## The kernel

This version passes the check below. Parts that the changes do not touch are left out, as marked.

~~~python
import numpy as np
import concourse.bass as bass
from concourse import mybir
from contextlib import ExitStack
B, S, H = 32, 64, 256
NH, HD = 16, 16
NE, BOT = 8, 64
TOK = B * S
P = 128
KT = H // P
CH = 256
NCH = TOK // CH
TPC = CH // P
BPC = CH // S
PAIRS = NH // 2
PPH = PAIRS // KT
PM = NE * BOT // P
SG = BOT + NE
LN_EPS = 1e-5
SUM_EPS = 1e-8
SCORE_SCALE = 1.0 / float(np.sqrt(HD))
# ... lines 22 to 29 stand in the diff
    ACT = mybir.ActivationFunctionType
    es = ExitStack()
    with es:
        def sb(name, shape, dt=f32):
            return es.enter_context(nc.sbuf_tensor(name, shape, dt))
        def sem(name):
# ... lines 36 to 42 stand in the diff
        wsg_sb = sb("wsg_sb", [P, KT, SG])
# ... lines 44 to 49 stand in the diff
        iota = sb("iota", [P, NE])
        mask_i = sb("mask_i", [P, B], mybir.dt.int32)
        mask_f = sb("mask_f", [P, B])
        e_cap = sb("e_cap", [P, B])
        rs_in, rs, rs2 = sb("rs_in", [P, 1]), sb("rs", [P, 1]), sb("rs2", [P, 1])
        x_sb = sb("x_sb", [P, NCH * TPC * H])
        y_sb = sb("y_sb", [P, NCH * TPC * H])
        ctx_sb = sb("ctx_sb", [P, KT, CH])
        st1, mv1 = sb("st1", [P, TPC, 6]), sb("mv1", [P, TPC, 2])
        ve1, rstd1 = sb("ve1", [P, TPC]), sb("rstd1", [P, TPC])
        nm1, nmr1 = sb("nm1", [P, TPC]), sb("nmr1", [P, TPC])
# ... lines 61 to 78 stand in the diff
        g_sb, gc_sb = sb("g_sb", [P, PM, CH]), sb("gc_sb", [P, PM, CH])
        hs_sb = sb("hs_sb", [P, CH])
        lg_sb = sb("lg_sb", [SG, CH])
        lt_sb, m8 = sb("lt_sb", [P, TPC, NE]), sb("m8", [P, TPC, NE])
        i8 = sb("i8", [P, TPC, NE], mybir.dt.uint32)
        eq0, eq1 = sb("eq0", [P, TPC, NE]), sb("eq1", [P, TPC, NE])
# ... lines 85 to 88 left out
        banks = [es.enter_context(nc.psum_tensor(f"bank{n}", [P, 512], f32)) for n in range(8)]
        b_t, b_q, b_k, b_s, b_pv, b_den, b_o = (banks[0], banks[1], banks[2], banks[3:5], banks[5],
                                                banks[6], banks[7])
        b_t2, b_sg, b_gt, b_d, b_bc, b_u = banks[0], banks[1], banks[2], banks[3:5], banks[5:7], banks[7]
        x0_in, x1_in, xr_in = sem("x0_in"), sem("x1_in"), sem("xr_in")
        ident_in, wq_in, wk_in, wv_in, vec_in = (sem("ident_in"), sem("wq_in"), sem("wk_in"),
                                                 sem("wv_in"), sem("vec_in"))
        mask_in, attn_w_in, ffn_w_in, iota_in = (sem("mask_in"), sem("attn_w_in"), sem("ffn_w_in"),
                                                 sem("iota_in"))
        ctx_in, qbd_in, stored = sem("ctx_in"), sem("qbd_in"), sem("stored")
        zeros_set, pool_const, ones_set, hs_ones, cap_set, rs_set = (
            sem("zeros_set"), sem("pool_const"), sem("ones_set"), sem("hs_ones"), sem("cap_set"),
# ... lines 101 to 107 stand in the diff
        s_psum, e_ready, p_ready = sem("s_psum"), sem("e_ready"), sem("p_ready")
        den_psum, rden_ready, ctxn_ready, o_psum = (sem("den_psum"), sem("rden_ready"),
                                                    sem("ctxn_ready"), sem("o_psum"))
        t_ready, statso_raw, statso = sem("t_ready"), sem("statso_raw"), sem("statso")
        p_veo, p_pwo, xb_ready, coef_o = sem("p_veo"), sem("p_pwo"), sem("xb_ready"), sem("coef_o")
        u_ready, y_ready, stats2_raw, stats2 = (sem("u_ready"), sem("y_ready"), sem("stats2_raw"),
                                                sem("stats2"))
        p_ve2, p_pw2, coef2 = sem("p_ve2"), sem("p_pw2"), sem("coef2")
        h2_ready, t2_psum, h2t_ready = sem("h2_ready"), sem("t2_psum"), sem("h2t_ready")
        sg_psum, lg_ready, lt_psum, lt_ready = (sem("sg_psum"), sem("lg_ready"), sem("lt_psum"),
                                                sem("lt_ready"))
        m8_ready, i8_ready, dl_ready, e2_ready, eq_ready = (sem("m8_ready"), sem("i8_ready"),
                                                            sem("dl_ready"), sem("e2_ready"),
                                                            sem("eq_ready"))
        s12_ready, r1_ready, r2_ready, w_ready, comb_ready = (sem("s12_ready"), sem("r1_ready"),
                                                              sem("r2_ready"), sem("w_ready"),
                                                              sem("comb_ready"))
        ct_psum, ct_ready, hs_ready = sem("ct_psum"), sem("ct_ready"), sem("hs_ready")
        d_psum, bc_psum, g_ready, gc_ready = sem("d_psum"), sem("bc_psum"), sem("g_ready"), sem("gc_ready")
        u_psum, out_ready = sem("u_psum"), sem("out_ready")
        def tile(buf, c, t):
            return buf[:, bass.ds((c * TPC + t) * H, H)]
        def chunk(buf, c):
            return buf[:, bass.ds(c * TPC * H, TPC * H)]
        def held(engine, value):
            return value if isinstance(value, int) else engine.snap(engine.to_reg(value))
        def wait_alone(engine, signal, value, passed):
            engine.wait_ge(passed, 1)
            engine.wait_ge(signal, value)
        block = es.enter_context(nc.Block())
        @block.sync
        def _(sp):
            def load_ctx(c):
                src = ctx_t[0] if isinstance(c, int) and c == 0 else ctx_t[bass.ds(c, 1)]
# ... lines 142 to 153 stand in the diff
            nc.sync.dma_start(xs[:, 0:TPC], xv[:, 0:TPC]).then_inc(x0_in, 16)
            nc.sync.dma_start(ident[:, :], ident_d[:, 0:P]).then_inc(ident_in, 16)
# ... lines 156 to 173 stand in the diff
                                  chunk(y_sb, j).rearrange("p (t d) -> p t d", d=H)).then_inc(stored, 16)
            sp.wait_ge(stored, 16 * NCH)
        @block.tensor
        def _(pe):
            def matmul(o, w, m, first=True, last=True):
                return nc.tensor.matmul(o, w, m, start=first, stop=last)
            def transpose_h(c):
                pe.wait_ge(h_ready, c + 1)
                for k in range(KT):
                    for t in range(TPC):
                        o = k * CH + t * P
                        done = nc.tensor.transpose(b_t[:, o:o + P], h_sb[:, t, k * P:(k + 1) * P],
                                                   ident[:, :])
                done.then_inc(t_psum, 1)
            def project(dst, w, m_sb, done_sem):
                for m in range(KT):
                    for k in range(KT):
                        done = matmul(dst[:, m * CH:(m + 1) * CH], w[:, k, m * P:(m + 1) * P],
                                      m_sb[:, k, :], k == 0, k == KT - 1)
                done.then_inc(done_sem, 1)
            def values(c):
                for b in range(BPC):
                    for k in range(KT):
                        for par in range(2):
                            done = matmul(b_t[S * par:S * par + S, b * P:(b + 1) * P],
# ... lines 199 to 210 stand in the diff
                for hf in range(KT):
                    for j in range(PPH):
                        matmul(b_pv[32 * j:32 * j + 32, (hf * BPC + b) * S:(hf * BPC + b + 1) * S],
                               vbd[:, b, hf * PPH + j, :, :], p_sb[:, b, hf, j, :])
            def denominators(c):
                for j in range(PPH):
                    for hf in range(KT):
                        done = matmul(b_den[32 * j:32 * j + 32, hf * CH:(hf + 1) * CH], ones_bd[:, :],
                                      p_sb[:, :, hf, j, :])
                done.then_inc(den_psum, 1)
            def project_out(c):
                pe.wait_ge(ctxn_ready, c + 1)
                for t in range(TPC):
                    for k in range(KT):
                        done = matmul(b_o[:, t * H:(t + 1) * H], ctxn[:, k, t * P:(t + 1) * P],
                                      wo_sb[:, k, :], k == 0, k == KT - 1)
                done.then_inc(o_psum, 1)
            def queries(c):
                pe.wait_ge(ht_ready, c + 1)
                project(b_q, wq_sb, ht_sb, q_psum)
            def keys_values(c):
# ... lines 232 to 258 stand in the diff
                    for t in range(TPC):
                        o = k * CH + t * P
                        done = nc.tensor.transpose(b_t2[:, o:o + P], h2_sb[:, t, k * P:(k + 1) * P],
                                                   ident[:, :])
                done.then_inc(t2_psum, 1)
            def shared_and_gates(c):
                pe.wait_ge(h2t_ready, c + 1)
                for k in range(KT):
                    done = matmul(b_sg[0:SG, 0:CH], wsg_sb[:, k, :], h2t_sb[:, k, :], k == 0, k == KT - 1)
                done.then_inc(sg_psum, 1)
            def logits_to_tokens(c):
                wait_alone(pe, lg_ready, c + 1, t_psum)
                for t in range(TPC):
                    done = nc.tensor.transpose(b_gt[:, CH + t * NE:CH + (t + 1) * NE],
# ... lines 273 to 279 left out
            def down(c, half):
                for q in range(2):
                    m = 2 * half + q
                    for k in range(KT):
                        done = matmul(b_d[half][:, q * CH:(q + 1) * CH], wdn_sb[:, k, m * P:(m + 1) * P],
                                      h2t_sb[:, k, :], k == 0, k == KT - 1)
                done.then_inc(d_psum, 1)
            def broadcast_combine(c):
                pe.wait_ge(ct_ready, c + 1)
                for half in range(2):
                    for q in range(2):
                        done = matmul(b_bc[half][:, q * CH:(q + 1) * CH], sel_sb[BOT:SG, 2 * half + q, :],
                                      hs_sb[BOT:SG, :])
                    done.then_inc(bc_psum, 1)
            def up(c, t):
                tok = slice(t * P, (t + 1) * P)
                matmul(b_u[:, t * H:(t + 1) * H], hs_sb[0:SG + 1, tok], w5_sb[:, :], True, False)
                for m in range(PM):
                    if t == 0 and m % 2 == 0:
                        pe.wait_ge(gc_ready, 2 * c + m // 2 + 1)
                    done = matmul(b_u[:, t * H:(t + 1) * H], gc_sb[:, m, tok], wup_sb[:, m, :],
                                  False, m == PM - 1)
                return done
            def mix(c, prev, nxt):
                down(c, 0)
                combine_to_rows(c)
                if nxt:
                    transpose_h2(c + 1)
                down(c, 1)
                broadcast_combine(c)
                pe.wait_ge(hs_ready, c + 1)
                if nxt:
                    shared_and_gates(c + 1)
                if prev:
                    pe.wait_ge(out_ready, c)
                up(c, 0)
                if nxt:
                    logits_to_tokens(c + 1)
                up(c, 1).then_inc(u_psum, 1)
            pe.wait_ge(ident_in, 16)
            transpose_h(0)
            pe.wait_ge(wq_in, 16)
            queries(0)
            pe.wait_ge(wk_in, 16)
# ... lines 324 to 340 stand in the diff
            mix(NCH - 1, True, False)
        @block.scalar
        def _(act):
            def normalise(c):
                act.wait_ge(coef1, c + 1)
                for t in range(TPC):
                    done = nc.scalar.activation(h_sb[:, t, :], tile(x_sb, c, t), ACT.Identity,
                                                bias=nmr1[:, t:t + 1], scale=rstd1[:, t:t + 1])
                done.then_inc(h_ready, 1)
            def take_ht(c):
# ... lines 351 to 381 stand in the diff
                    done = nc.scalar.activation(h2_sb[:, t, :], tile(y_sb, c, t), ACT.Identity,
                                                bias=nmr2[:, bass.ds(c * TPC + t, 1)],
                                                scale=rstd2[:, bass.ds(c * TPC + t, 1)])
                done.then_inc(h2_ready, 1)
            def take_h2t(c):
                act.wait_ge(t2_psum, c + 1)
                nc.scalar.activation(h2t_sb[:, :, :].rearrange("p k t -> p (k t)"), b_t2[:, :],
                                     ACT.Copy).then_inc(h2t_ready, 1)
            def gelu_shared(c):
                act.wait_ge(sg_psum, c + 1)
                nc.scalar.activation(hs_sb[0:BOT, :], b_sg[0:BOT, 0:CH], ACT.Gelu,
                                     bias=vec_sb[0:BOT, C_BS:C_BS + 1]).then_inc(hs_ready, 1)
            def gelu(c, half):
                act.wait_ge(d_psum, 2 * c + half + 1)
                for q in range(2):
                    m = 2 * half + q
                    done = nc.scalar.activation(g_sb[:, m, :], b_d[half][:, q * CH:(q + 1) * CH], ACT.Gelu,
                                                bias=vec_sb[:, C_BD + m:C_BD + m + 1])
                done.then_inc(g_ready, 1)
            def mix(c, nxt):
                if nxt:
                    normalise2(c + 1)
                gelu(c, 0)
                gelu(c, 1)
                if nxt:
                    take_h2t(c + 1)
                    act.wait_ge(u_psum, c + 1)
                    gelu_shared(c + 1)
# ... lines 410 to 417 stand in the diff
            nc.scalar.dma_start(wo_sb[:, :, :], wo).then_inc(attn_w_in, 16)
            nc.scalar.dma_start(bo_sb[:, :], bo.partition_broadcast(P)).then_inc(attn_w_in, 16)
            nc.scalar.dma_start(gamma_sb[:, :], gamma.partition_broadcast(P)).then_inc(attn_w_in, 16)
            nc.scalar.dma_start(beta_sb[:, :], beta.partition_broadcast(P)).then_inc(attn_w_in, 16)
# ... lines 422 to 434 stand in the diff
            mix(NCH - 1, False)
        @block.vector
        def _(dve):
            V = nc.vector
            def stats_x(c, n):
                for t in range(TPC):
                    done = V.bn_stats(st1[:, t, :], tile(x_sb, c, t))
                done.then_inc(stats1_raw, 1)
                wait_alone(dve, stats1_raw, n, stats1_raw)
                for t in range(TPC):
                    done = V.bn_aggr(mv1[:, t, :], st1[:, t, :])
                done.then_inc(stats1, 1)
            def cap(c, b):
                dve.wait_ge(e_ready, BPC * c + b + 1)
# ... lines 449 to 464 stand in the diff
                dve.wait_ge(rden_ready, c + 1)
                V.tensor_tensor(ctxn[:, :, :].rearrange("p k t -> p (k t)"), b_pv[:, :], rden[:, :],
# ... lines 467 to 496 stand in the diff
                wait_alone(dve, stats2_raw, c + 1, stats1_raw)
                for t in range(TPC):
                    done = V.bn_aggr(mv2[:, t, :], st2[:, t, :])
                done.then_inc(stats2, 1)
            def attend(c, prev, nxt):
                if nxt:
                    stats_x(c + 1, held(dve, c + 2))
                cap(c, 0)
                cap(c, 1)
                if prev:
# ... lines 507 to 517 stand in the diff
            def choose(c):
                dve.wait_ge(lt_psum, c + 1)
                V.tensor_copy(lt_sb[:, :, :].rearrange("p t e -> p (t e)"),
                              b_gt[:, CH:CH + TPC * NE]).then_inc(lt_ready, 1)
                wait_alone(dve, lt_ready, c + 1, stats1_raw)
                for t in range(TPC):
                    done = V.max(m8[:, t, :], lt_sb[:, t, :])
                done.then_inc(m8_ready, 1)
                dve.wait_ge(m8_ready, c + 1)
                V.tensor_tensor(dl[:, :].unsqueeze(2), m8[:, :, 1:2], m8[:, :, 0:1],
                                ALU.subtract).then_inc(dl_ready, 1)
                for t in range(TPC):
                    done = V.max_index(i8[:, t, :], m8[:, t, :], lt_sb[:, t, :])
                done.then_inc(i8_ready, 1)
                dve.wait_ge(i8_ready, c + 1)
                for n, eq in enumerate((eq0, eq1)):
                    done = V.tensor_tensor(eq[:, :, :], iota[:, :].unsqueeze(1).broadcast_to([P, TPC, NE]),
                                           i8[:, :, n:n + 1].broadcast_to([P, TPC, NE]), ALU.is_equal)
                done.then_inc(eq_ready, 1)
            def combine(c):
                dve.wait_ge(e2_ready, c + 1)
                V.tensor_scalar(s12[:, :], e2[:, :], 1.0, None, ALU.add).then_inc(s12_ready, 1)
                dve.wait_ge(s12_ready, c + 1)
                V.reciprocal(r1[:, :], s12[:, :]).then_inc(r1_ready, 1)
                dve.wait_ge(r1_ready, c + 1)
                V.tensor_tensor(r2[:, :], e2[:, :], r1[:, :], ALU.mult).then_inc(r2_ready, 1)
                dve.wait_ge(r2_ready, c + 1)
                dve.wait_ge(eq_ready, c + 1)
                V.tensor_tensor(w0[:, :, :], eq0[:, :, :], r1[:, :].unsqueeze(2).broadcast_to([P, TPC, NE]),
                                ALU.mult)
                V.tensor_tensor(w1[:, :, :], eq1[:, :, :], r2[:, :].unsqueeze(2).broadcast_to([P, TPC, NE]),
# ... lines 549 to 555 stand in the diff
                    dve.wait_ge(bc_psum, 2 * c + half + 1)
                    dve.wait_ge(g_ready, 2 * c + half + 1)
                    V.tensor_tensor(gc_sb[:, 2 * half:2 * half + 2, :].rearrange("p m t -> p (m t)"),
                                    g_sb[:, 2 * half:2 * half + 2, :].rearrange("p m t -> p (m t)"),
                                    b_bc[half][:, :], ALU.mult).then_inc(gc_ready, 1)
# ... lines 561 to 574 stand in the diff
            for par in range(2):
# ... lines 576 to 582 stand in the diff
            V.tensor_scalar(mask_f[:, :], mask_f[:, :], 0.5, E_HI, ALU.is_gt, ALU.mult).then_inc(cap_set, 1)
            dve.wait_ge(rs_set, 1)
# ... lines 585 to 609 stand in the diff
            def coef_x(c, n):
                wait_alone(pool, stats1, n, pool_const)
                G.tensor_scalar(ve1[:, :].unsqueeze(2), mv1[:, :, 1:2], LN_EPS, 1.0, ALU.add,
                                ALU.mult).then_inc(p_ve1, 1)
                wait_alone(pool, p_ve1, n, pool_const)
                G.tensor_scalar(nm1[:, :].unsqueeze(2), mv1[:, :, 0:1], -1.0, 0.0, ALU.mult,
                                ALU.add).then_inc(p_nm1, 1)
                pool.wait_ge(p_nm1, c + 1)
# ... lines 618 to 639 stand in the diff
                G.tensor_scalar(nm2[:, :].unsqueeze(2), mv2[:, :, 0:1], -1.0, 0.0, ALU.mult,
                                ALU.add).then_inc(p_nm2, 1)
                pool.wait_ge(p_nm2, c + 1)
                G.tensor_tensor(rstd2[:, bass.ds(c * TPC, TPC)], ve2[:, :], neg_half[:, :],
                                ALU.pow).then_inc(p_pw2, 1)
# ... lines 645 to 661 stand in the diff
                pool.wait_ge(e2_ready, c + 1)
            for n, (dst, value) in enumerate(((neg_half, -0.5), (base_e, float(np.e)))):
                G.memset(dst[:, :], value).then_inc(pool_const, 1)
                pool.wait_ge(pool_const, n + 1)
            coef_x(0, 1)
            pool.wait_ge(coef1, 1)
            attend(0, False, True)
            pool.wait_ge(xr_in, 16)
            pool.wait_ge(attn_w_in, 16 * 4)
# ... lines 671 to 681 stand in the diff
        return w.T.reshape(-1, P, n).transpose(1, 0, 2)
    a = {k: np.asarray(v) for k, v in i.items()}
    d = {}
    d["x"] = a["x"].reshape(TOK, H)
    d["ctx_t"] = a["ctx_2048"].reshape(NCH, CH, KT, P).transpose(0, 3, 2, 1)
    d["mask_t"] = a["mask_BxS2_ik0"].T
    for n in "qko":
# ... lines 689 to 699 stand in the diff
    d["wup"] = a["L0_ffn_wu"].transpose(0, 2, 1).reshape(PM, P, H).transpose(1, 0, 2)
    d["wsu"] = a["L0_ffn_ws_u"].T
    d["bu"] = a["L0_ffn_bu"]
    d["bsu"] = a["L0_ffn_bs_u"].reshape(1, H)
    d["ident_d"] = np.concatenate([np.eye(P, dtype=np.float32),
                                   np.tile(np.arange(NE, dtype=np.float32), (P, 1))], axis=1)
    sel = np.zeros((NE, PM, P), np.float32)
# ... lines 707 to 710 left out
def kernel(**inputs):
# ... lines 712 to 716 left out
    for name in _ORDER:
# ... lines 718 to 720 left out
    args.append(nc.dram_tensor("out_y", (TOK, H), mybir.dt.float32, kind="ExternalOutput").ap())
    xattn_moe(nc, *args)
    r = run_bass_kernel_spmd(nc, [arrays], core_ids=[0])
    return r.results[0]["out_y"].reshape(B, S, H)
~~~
□ □ □
INSTRUCTIONS FOR THE TASK
Tell me how many lines in the entries contain the string "mult", and give nothing besides that number.

OUTPUT BELOW
7